Моя нижняя юбка, выглядывающая из разреза верхней, была глубокого синего цвета, и на швах замысловато украшена шитыми серебряной нитью звездами. Верхняя юбка была более светлого оттенка, а пышные собранные в складки рукава — того же цвета, что и нижняя юбка. Ворот был глубоко вырезан, отделан тончайшим кружевом, также вышитым серебряной нитью, и в виде шейного украшения я надела один-единственный бриллиант на золотой цепочке. Глаза королевы сузились от злости. Я была слишком хороша собой, чтобы это нравилось ей. Я внутренне торжествовала и смеялась над нею. И она не могла упрекнуть меня в излишней роскоши, как отчитывала она порою других фрейлин.

— Я вижу, ты носишь новый фасон рукавов, кузина. Я считаю, что от них платье не выигрывает, — сказала она мне.

Я опустила взгляд, чтобы она не смогла разглядеть в нем озорные огоньки.

— Да, Ваше Величество, — притворно-застенчиво проговорила я.

— Пойдем, уже пора.

Я вышла в зал с нею, отступя на несколько шагов. Я все еще не совсем привыкла ко двору, и такие пышные празднества сильно впечатляли меня. Когда королева появилась, наступила мгновенная тишина, и люди расступались перед нею, почтительно образуя коридор.
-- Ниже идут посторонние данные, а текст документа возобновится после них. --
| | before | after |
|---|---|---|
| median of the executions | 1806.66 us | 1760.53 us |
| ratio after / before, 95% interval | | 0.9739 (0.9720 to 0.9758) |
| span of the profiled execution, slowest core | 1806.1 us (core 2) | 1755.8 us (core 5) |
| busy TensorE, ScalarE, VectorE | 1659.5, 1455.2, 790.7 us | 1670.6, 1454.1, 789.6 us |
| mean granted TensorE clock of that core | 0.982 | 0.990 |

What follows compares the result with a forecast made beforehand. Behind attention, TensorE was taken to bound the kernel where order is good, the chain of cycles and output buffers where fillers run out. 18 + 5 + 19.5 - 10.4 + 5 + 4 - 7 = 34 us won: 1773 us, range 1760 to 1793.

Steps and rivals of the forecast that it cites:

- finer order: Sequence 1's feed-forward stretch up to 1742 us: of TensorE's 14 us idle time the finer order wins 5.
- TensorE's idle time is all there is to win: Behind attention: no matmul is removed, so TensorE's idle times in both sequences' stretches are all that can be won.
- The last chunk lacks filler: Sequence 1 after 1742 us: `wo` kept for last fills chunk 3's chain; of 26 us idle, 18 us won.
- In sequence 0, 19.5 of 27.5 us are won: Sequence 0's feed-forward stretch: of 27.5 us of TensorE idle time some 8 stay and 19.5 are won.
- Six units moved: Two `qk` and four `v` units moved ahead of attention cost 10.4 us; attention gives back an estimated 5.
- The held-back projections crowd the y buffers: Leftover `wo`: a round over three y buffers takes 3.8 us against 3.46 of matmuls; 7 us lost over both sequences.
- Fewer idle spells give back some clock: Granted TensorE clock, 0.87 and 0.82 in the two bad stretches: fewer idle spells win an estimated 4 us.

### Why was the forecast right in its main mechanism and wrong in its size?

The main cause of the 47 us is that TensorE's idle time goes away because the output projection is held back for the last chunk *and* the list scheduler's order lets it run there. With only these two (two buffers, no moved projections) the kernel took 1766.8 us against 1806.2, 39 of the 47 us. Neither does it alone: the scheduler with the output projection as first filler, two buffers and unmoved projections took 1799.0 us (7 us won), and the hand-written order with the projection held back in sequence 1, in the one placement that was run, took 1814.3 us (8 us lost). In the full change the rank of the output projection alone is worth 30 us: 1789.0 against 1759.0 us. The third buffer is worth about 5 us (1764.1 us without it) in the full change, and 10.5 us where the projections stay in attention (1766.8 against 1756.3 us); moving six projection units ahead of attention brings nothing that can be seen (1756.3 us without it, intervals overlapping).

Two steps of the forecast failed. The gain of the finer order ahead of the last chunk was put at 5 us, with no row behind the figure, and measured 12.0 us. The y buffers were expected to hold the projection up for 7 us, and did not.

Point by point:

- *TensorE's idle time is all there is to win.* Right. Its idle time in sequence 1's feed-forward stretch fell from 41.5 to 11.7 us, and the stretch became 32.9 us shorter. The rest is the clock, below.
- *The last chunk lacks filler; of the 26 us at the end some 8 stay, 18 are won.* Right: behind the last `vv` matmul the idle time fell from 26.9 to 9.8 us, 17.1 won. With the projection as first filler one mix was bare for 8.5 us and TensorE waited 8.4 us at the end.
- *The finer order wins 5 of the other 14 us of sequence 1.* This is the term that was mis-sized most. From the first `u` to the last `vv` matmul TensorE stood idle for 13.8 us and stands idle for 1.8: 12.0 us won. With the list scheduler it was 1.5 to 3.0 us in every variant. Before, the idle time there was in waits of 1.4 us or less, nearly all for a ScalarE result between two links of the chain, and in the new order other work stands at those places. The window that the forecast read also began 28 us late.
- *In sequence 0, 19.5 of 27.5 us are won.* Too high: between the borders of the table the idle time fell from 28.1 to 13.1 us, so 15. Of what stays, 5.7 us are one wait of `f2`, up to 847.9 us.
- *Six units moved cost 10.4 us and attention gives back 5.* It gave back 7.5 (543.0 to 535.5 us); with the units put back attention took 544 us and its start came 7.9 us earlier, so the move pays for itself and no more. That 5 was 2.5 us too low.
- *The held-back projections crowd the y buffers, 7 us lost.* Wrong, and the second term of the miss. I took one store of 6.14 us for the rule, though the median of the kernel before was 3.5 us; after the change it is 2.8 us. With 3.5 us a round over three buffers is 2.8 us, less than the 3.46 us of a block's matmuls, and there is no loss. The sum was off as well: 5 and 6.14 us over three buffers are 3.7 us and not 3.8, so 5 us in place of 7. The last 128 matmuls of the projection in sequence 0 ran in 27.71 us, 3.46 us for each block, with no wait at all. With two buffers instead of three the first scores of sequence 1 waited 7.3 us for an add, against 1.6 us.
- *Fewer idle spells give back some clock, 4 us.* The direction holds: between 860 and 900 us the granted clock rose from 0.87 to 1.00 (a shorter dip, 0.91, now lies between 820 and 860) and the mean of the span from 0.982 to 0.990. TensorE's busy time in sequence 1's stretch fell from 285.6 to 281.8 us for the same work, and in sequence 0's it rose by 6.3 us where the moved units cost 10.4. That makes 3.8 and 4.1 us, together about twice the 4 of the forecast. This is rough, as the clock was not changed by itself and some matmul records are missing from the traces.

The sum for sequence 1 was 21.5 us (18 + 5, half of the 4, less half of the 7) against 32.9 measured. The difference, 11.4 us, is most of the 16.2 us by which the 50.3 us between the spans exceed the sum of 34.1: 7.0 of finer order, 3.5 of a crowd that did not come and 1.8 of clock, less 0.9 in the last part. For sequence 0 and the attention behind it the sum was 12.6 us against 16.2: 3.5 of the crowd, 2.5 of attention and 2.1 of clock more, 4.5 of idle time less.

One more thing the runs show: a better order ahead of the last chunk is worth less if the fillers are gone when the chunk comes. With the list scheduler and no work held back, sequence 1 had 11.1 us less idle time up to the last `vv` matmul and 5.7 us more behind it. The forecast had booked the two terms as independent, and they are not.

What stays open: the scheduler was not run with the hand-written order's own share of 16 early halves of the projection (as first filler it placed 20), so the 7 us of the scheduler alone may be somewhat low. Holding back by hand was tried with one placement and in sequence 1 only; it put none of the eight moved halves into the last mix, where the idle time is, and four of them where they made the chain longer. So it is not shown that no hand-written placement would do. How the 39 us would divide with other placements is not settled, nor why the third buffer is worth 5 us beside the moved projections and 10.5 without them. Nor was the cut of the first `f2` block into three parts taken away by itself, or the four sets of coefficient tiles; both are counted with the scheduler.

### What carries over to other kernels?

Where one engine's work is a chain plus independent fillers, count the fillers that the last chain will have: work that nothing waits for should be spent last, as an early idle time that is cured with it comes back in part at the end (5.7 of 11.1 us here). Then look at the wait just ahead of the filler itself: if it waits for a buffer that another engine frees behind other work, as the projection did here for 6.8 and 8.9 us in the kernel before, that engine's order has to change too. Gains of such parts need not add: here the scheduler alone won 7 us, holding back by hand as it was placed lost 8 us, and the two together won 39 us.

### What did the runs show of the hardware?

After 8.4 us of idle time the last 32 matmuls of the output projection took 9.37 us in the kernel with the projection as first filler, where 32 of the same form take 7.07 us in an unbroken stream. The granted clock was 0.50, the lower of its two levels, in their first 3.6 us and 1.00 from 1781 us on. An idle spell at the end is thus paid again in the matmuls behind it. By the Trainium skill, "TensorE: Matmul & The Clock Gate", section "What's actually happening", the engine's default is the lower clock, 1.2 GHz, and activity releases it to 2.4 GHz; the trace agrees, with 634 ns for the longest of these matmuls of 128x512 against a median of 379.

Это, как я однажды сказала Уолтеру, напоминало мне Моисея, перед которым расступилось Красное море. Если королева направляла свой взгляд на кого-то, то мужчина преклонял перед нею колени, а женщина приседала в глубоком поклоне, с опущенными глазами, пока королева знаком не повелевала ей подняться, если желала заговорить с ней.

Я сразу увидела Роберта, и мы встретились взглядами. Я знала, что была в ту ночь очень красива. Мне было двадцать четыре года, я была почти счастлива в браке, но неудовлетворена, и эта неудовлетворенность роднила нас с графом Лейстером. Я жаждала любовного приключения, которое скрасило бы монотонность моих дней. Мне прискучила домашняя жизнь в провинции, я не была предназначена быть верной женой, и Роберт желал меня, я это знала.

Он был на десяток лет старше, и он был в расцвете. Но Роберт, казалось, был именно тем человеком, кому суждено быть в расцвете вечно, по крайней мере, всегда пользоваться успехом у женщин.

В то время королева начала расточать улыбки еще двум мужчинам в королевстве: Томасу Хинеджу и Кристоферу Хэттону. Оба были красавцами. Они всегда прекрасно выглядели и были особенно грациозны, фавориты королевы, и уж конечно, они должны были прекрасно танцевать. Все это могло навести на мысль, что королева — легкомысленная кокетка, потому что она флиртовала с красивыми мужчинами самым некоролевским образом, однако у нее были и другие фавориты, совсем из иной категории. Она во всем могла положиться на людей типа Сесила и Бэкона; она ценила их и была им преданным другом сама. Их позиции на самом деле были гораздо более прочны, чем позиция какого-нибудь красавца, который мог в любой момент утерять симпатии королевы в пользу другому. В этой когорте Роберт был лидером, и мне частенько представлялось, что она показывала симпатии к другим просто, чтобы раздосадовать Роберта.

В тот период ей показалось, что он слишком многое не ценит. Он стал несносен для нее с того момента, когда она воздала ему слишком большие почести, и ей захотелось еще раз показать ему, кто здесь «заказывает музыку».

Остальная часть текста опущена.